Collected data entries
================================

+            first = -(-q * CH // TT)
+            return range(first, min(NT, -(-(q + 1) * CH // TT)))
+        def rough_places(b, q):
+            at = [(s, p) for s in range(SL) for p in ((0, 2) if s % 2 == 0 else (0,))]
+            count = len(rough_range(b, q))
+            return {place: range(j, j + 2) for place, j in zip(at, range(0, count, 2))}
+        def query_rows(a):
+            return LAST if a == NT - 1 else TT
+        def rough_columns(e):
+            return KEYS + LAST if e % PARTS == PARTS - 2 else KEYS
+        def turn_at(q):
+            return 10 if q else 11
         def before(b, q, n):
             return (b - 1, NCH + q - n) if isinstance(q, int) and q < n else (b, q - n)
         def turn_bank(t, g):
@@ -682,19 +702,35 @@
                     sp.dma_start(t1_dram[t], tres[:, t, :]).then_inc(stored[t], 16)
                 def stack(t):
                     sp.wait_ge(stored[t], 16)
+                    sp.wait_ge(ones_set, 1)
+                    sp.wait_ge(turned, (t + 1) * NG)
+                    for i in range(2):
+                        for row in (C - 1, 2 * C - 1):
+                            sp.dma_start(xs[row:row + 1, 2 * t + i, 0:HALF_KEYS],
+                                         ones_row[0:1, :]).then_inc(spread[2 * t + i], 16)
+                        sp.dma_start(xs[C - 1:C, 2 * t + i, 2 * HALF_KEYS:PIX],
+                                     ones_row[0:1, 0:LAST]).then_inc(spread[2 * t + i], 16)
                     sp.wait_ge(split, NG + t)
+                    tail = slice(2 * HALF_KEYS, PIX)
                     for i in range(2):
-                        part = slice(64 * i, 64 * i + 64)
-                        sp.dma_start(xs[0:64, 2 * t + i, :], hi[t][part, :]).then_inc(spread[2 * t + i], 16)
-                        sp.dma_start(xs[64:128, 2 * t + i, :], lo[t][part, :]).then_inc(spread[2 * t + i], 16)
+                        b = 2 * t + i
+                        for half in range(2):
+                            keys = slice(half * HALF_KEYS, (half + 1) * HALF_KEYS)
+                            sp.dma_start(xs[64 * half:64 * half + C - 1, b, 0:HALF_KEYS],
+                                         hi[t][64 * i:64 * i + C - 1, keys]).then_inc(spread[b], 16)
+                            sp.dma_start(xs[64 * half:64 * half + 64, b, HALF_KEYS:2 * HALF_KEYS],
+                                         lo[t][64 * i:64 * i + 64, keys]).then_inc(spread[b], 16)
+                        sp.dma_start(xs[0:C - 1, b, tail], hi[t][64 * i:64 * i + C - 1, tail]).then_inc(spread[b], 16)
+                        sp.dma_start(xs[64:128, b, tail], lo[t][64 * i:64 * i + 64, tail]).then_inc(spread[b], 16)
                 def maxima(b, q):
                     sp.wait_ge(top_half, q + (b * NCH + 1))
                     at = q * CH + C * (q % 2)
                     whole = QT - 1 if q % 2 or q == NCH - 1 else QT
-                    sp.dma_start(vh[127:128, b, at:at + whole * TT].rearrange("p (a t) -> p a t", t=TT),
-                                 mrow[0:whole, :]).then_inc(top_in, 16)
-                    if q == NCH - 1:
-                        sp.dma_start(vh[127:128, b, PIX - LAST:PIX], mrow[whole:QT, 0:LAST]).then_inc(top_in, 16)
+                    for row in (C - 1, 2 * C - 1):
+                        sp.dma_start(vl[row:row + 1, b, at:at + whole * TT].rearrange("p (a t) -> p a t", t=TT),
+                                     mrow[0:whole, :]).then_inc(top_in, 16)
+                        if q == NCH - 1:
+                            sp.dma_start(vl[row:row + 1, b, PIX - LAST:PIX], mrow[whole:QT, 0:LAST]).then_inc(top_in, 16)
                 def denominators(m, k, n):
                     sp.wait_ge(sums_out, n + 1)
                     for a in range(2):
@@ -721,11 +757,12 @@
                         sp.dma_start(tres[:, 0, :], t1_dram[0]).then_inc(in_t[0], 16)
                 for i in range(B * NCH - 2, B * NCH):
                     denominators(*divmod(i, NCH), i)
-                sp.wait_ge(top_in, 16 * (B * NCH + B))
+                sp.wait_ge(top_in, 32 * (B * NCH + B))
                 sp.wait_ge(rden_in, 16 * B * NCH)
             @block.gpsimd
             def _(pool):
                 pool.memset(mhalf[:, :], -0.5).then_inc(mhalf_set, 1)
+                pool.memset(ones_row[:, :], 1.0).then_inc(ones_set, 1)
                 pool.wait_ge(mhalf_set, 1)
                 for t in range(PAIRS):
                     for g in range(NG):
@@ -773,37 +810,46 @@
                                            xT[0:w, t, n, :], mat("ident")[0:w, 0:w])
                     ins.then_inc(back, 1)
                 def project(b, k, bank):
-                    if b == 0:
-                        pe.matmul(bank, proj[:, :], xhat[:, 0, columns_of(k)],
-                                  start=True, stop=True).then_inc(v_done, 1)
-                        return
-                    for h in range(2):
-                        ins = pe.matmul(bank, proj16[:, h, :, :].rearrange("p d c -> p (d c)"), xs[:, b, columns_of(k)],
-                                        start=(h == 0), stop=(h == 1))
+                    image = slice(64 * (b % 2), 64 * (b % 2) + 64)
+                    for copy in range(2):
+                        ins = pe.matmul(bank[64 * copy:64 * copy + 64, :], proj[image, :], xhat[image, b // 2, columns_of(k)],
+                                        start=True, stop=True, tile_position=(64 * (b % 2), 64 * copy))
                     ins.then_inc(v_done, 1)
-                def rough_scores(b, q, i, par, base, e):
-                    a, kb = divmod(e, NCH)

================================

* **Exercise directions**
Please find every line in the records above that holds the word "pool" and copy it.

* **Response to this task**
             def _(pool):
                 pool.memset(mhalf[:, :], -0.5).then_inc(mhalf_set, 1)
+                pool.memset(ones_row[:, :], 1.0).then_inc(ones_set, 1)
                 pool.wait_ge(mhalf_set, 1)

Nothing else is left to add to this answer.